Thank you. We will now go to our next question. One moment, please. Your next question comes from the line of Will Jones from Redburn. Please go ahead. Your line is open.
Thanks. Morning. Just a couple from me, please. First, I think you mentioned there in the opening comments, a couple of volume out turns based on, I think, 0.4 and 0.5 sales. I think it was 7,000 or 8,000 volumes. Perhaps you could repeat the numbers there? Was that a reference to private volumes or total including affordable? What does it assume around the order book? How many weeks you sell forward during the year, as it were, before you build for 2024? The second one's really just a clarification around private ASP in the order book. If we take, you're saying it's half a billion of private forward sales.
Obviously, we don't know the exact number, but if it was GBP 500 million, then that would imply, I think, around GBP 295 of private ASP. Perhaps you could give us the private ASP in the order book, please, in terms of what you start with. Maybe just following on from the comment before about encouraging signs on cancellation rates. Is that just a cancellation rates comment, or are you seeing a slight cause for encouragement from a low base on other stuff? Thanks.
Morning, Will. Private ASP in the order book at year-end was GBP 282.
Okay.
look, I mean, I'm resolutely not guiding. I'm just pointing out arithmetic. We have 3,000 forward sold HA and PD. We've got more HA sold than that. I think it's about 4,000. what I'm guiding you to on HA is-clearly we're gonna slow down build this year, and, I'm not expecting we're gonna build all of those 4,000 because it would be impracticable given that HA is pepper-potted around sites. You're starting with a forward order book of 3,000. We have really 40 selling weeks left this year. At 0.4, it's 7,000. At 0.5, it is 8,000. I'm not guiding you to a number.
Thank you.
That's where we are. In terms of the first few weeks of the year, yeah, look, I mean, of course, you expect the spring to open. I think there was a real buyer strike. Who can be surprised at that? It was chaos going into the year-end in terms of the market. There were any manner of predictions floating around of house price collapse. , it seemed to compete to me from day- to- day in terms of how far it could go. I don't know whether it was a book running for a prize or something. I think it can come as no surprise that buyers stopped buying in the run-up to year-end.
Our interest increased threefold on Boxing Day on the 27th compared to the previous week. I think we saw the highest days. Those two days were the highest days of all of 2022. We started 2022 pretty well. , that is encouraging. It has continued into the new year.

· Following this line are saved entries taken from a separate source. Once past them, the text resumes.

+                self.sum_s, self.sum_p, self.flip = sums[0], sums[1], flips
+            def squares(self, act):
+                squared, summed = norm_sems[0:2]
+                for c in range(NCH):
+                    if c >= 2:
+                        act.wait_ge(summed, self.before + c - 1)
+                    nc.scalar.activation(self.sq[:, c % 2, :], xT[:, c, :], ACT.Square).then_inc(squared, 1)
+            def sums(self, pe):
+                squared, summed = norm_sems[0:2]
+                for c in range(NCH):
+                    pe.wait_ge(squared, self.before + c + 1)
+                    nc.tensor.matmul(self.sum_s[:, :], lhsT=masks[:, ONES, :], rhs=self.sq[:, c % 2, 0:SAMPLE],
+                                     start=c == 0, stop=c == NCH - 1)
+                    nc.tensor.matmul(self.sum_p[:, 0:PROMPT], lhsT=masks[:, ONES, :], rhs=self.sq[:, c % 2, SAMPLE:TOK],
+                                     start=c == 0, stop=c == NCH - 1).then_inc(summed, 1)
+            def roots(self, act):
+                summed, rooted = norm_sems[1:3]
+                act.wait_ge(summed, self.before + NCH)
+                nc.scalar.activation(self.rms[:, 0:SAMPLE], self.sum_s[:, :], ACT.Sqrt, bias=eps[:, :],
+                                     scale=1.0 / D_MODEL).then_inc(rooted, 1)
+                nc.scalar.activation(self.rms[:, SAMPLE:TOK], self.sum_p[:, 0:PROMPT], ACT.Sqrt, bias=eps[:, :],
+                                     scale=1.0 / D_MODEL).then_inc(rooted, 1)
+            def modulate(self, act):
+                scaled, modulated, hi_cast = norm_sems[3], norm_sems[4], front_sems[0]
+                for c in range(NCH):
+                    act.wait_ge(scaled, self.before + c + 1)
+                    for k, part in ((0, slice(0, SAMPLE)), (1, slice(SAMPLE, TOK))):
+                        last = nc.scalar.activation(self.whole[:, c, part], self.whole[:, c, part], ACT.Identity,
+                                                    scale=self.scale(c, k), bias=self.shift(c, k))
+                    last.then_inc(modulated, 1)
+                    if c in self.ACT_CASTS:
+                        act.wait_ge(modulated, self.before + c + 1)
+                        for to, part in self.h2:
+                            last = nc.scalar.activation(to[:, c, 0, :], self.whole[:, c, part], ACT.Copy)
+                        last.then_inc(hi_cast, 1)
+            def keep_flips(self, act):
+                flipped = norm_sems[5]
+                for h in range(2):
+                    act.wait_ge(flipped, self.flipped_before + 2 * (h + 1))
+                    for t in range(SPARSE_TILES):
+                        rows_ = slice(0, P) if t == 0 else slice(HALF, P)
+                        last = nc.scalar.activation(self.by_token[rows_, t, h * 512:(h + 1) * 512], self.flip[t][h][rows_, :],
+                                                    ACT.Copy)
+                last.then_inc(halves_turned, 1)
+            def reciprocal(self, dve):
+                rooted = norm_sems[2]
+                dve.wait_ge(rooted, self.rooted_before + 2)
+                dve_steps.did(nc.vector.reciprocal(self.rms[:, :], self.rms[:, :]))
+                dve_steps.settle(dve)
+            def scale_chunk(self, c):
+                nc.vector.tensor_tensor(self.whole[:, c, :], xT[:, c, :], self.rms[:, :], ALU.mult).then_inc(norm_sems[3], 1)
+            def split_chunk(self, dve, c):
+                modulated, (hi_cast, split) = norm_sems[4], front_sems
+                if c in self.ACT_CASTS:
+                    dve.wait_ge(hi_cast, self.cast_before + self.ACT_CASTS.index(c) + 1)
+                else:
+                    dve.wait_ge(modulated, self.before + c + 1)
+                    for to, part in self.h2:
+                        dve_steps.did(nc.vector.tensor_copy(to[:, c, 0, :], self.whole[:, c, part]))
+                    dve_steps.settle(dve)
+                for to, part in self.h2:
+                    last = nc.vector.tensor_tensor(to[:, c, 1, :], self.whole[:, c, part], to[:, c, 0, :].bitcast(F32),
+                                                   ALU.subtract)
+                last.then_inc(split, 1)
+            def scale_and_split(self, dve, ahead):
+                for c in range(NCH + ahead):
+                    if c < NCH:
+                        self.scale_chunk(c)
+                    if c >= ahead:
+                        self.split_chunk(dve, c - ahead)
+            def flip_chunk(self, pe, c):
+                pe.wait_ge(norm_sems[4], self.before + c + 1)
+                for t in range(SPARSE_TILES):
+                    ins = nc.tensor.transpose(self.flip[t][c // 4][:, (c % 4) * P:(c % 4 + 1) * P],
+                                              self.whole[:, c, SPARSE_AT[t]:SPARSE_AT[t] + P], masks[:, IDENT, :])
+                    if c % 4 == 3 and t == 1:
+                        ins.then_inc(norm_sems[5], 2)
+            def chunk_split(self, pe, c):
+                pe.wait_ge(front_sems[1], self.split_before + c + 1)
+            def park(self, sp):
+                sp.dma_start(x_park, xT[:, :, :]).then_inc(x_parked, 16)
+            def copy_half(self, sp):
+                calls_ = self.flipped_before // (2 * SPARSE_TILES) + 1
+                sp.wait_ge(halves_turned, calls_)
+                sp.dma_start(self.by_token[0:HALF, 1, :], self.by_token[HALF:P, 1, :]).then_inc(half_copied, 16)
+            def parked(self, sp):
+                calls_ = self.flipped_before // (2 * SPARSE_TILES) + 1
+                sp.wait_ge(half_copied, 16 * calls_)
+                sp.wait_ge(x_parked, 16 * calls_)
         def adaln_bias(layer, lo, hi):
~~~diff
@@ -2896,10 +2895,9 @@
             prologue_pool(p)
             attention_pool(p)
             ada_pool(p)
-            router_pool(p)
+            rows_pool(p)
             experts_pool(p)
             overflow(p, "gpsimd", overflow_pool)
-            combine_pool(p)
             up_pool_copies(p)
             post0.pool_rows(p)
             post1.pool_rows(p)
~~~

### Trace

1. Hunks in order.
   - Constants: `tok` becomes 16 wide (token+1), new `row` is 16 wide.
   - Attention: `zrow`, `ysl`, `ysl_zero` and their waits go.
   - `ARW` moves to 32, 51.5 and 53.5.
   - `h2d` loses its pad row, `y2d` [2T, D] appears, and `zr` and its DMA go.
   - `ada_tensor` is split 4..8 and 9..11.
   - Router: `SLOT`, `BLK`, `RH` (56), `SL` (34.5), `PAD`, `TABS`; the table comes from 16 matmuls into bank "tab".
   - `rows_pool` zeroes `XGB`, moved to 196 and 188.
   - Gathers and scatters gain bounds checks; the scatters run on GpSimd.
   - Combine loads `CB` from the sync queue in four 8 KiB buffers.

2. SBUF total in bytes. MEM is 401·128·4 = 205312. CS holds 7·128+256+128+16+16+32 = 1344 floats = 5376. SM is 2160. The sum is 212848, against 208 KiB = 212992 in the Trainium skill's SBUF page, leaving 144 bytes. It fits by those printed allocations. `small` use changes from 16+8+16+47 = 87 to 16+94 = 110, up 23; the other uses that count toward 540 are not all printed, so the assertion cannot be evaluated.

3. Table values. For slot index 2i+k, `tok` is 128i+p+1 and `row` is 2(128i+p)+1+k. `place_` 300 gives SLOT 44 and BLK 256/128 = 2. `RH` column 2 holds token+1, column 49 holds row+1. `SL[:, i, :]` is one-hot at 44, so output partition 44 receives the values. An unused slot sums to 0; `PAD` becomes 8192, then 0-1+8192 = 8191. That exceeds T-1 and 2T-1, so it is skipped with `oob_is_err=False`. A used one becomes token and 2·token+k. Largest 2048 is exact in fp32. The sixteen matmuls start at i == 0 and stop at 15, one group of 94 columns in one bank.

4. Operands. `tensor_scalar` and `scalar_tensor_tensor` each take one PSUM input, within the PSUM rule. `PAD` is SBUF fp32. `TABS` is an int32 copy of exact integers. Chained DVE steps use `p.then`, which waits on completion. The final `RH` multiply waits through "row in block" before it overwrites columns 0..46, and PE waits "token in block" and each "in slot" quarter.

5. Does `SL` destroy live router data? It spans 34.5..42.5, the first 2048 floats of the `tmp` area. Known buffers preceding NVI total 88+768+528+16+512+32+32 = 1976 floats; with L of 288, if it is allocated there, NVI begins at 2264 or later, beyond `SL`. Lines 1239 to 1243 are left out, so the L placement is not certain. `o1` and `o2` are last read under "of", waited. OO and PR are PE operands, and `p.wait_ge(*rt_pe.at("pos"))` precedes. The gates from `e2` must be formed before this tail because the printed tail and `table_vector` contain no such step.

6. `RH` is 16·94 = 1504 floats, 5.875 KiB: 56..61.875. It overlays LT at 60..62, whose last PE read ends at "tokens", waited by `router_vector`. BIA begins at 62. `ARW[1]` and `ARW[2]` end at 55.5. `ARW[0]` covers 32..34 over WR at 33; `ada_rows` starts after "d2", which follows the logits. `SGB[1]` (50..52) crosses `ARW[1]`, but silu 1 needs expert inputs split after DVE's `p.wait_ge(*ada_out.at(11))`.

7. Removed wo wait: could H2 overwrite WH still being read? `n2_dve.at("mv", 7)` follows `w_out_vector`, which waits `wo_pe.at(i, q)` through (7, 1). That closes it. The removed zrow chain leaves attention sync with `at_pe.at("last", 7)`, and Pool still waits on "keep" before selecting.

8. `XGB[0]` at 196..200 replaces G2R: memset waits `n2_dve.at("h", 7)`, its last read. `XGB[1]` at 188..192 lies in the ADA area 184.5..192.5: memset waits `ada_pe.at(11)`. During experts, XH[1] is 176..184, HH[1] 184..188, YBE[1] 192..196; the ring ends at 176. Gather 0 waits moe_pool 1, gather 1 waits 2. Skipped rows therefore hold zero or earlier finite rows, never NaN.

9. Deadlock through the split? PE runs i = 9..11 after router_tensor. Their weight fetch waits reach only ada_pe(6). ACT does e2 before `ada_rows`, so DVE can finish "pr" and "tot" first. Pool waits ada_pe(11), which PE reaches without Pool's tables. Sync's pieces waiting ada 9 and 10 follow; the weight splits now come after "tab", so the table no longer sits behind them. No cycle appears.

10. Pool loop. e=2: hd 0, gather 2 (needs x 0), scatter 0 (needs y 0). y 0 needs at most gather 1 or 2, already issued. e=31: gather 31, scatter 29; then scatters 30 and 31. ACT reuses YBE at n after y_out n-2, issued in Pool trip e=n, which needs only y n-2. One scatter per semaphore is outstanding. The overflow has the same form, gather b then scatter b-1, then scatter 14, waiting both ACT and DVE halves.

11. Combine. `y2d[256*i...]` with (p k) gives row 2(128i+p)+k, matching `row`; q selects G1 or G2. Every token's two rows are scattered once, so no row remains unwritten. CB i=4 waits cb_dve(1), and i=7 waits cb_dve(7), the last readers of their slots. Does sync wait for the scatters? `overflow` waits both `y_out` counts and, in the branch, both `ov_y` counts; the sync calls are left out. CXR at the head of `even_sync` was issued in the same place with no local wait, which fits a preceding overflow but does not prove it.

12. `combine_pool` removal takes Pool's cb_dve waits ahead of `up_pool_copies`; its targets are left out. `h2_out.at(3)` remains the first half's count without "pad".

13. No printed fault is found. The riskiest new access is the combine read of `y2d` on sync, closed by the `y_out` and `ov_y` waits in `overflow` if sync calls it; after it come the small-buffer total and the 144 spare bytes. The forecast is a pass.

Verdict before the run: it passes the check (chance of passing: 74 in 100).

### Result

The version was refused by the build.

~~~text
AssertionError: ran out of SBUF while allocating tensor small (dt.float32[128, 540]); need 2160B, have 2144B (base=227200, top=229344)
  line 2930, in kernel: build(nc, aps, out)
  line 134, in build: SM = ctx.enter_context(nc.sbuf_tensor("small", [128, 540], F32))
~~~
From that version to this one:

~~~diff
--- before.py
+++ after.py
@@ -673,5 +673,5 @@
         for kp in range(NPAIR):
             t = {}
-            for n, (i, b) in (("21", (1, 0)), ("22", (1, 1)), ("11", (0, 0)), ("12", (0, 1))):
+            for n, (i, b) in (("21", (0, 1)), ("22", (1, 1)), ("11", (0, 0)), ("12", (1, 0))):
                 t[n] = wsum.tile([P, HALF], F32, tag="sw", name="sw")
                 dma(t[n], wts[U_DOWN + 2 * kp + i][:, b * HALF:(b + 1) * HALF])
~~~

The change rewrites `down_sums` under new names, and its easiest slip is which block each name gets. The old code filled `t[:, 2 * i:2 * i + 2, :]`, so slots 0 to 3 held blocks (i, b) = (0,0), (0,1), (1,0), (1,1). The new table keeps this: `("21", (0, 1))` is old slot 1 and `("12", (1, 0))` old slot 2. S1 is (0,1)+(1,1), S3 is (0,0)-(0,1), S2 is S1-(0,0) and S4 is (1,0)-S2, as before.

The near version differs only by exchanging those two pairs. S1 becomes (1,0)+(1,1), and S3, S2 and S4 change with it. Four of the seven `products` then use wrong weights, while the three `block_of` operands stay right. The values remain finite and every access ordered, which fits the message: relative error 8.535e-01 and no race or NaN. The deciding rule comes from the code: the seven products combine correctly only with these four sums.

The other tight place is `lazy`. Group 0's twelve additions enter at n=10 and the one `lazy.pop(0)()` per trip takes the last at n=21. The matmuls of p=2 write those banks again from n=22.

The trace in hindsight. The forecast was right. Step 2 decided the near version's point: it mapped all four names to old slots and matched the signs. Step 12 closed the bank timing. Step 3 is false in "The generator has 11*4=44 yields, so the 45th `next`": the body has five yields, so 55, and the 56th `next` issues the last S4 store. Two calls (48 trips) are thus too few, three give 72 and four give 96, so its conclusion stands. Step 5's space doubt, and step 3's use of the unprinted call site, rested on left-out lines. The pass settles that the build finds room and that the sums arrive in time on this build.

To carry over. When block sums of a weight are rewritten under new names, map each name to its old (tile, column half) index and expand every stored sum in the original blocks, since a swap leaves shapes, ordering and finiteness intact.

Of course, we have to see that convert into sales. , it's encouraging to see mortgage rates coming down. , we point to, I pointed to the lack of an LTV product with the end of Help to Buy for first-time buyers.
There will always be a market for first-time buyers. , our position is that by improving the product, we want to grab more of that. It's pretty tough for first-time buyers at the moment. It's not just mortgage availability. I mean, the other thing that we saw, particularly towards the end of last year, that eligibility for securing mortgages became much tougher. Banks were being much harder than we'd seen for some time in qualifying people for mortgages, and I think that was the real issue that certainly impacted us in terms of sales. I mean, there's all sorts of stories that come to my desk. , people failing to qualify for mortgages because they didn't pay their parking ticket, that sort of thing was going on.
We do need we're desperate to see that position change.
Thank you. We will now go to our next question. Your next question comes from the line of Glynis Johnson from Jefferies. Please go ahead. Your line is open.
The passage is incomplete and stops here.